第19章
第019章 第十九章
“你們要求交出二葉亭徹的理由不成立,因為他與特異點無關。”你笑了笑,“如果你們要查特異點,為什麽不問問——特務科對你們隐瞞了什麽呢?”
在場的人誰也沒想到你會突然把矛頭掉轉向特務科。
特務科派來的那位在整個會客廳中存在感不高、近似于走過場的眼鏡青年,表情從你進門時就毫無波動,如同在思考其他東西一般。
而當你提到特務科,他才像突然回過神,眼中閃過不解的神色。
但調查團不會給他留思考的時間。
“哦?異能特務科在群體失憶事件上竟然有所隐瞞?”菲茨傑拉德感興趣地看向特務科不知名的眼鏡青年。
“沒有這回事。”眼鏡青年反應極快,他扶了扶眼鏡,冷靜地否認,“教堂附近所有的監控,以及軍警裏面,二葉亭徹不涉密的資料,都已經交給了貴方,我們對群體失憶事件的了解,并不比調查團多,甚至不如——”
他瞥了一眼太宰治,“甚至不如Mafia多。”
這位特務科成員是打定主意要隐瞞“消失之人”。
“Mafia今天才知道二葉亭徹這號人物。”太宰面不改色地說誰都能聽出來的瞎話,把Mafia從中摘出來。

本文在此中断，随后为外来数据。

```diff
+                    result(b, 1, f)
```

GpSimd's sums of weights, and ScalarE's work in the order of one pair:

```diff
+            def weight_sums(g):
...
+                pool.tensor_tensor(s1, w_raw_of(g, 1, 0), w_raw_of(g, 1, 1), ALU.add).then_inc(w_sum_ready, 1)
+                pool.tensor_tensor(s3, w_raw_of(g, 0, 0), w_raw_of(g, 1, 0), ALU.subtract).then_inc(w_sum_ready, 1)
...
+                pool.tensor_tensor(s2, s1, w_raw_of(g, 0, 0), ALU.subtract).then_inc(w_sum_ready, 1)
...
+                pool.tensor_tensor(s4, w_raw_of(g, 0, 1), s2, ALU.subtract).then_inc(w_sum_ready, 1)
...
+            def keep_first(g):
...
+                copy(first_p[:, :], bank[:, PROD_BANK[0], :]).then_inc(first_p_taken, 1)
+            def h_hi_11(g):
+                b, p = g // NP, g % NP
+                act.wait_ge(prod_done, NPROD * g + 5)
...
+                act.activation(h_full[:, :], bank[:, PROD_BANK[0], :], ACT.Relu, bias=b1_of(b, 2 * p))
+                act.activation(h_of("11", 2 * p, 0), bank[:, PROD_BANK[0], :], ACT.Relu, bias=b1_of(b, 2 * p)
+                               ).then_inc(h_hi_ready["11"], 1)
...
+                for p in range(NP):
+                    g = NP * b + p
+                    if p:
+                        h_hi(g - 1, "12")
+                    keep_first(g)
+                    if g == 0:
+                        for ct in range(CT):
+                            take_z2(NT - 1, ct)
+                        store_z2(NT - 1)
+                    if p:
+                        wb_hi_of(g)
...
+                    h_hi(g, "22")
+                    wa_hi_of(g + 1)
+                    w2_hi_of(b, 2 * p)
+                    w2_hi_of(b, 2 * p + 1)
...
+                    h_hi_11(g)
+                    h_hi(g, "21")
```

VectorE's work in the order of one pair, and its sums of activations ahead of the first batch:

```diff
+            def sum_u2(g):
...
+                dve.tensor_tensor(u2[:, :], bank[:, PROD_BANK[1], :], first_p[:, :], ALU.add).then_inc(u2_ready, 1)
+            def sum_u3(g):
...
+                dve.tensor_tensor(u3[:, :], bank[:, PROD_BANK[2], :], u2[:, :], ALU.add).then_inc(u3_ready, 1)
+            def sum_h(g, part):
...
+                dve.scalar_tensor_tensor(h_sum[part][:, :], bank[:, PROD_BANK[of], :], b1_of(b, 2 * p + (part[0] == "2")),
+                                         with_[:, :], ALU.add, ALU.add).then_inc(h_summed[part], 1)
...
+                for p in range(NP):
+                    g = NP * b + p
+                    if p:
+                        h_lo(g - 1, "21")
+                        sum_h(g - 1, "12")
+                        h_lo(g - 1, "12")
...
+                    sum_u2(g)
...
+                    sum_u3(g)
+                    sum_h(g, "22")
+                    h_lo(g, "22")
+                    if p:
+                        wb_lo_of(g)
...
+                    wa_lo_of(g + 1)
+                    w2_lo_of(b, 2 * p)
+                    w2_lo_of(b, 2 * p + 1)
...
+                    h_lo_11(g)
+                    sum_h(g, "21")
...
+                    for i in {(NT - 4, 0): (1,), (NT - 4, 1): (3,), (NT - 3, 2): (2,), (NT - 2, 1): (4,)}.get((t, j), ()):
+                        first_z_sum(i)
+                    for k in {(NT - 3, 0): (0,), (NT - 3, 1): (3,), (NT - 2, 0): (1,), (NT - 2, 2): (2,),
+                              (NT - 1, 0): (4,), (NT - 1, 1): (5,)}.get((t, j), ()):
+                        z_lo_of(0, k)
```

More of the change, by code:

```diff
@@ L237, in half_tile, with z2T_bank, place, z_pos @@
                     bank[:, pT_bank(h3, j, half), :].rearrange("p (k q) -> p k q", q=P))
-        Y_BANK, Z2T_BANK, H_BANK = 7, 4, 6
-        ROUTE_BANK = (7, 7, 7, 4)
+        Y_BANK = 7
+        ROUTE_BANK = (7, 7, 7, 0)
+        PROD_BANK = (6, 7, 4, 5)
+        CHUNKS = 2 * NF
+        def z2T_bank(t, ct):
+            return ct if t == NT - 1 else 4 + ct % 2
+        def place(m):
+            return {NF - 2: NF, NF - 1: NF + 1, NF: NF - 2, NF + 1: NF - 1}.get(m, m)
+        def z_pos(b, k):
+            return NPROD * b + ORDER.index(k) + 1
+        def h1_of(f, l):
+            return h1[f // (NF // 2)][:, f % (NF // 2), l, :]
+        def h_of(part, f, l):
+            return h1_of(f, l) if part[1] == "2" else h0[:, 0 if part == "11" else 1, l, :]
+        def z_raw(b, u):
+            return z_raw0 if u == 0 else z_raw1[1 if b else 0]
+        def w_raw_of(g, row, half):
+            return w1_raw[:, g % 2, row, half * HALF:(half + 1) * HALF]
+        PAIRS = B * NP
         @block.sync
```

沒人接這個太明顯的瞎話,太宰治也一副樂得清閑的看戲模樣,微微一笑,放松地将後背靠在沙發上。
衆人又将視線轉向了你。
菲茨傑拉德問,“特務科隐瞞了什麽?”
“特務科隐瞞了——二葉亭徹離開偵探社後,在電話亭的那通電話打給了誰。”
你沒有直接說出費奧多爾告訴你的信息。
菲茨傑拉德翻了翻手上的資料,監控拍到二葉亭徹在電話亭利用公共電話網絡打了電話,但交給他們的資料裏,顯然沒有關于這次電話的信息。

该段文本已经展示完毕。